1-10-2020 < Attack the System 47 300 words
 

On the other hand, a lot of white supremacist groups probably wouldn’t exist without all the moles in their ranks who keep their membership going.


By Alice Speri


The Intercept



The FBI has long been concerned about the infiltration of law enforcement by white supremacist groups and its impact on police abuse and tolerance of racism, the unredacted version of a previously circulated document reveals.


The FBI threat assessment report was released by Rep.

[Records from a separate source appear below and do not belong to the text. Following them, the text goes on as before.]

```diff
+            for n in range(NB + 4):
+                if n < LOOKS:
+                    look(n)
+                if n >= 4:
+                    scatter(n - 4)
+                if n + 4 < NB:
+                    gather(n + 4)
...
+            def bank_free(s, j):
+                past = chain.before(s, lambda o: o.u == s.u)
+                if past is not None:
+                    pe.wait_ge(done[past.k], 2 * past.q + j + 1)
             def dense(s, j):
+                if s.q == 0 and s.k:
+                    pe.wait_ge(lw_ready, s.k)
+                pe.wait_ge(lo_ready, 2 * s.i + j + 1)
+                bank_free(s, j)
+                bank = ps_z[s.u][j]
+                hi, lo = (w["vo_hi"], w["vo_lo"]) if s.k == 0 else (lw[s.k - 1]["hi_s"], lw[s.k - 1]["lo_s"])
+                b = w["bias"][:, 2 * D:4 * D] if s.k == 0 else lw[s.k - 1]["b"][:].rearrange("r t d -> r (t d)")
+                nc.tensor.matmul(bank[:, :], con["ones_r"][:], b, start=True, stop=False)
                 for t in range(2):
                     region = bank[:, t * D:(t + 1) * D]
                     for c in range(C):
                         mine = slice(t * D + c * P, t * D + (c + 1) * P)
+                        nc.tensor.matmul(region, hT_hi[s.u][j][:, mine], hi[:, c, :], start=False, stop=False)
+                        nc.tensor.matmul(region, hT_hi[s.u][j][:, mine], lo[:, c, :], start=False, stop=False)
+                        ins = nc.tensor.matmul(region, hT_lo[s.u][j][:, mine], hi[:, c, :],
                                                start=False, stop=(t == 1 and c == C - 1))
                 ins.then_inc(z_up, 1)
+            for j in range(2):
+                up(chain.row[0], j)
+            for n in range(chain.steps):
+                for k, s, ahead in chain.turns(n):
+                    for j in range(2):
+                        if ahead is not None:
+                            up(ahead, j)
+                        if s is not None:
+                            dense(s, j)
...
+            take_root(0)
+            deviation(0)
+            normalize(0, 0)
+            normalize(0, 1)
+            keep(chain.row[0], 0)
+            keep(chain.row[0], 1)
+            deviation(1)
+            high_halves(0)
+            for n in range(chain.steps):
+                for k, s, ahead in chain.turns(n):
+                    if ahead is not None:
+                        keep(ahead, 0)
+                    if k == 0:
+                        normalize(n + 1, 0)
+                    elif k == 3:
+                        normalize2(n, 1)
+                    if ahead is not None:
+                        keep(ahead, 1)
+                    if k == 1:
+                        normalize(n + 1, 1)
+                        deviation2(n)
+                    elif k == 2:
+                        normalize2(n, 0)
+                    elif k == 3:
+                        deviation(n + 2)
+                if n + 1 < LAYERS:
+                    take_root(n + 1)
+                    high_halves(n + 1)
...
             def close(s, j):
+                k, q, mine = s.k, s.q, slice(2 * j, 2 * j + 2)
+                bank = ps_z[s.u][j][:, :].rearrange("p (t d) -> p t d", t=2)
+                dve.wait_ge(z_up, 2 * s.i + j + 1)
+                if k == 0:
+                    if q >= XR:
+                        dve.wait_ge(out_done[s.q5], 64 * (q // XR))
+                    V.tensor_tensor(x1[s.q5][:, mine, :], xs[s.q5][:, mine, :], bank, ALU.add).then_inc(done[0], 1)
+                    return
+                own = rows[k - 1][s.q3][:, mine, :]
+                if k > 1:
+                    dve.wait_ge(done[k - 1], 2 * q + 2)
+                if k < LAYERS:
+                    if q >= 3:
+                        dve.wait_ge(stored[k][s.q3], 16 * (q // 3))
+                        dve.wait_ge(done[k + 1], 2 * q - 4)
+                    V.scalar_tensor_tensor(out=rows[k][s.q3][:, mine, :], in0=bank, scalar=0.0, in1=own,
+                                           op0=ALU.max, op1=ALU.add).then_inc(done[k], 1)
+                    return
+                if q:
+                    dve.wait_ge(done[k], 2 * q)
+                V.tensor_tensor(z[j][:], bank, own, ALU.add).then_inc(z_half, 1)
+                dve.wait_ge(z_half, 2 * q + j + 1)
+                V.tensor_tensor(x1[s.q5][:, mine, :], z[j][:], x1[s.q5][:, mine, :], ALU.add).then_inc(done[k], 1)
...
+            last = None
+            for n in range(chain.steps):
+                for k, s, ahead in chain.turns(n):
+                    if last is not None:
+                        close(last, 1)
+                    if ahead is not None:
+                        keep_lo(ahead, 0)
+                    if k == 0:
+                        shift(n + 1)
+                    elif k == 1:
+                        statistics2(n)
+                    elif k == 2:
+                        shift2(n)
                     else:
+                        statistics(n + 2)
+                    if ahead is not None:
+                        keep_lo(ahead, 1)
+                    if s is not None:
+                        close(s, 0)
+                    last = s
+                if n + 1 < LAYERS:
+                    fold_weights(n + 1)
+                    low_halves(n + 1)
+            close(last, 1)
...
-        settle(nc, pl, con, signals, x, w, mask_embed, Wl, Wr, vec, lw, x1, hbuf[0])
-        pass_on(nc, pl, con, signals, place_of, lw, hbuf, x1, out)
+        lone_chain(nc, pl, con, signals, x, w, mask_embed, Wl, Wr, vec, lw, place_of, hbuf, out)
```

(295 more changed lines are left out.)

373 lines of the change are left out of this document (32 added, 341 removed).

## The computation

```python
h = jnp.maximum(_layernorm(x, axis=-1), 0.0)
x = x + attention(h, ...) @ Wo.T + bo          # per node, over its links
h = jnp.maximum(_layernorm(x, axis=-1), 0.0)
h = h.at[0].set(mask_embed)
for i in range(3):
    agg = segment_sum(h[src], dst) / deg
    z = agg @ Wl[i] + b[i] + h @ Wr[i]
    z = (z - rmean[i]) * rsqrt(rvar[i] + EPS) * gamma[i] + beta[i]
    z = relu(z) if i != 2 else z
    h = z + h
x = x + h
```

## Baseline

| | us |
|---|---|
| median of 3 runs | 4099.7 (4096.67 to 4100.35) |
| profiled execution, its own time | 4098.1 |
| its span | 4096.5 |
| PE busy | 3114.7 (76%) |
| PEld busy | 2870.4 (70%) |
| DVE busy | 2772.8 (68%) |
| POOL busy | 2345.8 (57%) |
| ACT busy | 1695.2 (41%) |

Jamie Raskin, chair of the House Committee on Oversight and Reform’s Civil Rights and Civil Liberties Subcommittee, ahead of a hearing about the white supremacist infiltration of local police departments scheduled for Tuesday.


A heavily redacted version of the 2006 document had previously been published, one of a handful of documents revealing federal officials’ growing concern with white supremacists’ “historical” interest in “infiltrating law enforcement communities or recruiting law enforcement personnel.” A different internal document obtained by The Intercept in 2017 had also noted that “domestic terrorism investigations focused on militia extremists, white supremacist extremists, and sovereign citizen extremists often have identified active links to law enforcement officers.”


The unredacted version of the first document sheds further light on the FBI’s concerns, as early as 2006, about “self-initiated efforts by individuals, particularly among those already within law enforcement ranks, to volunteer their professional resources to white supremacist causes with which they sympathize.”


“Having personnel within law enforcement agencies has historically been and will continue to be a desired asset for white supremacist groups seeking to anticipate law enforcement interest in and actions against them,” the report notes in a section that was previously redacted.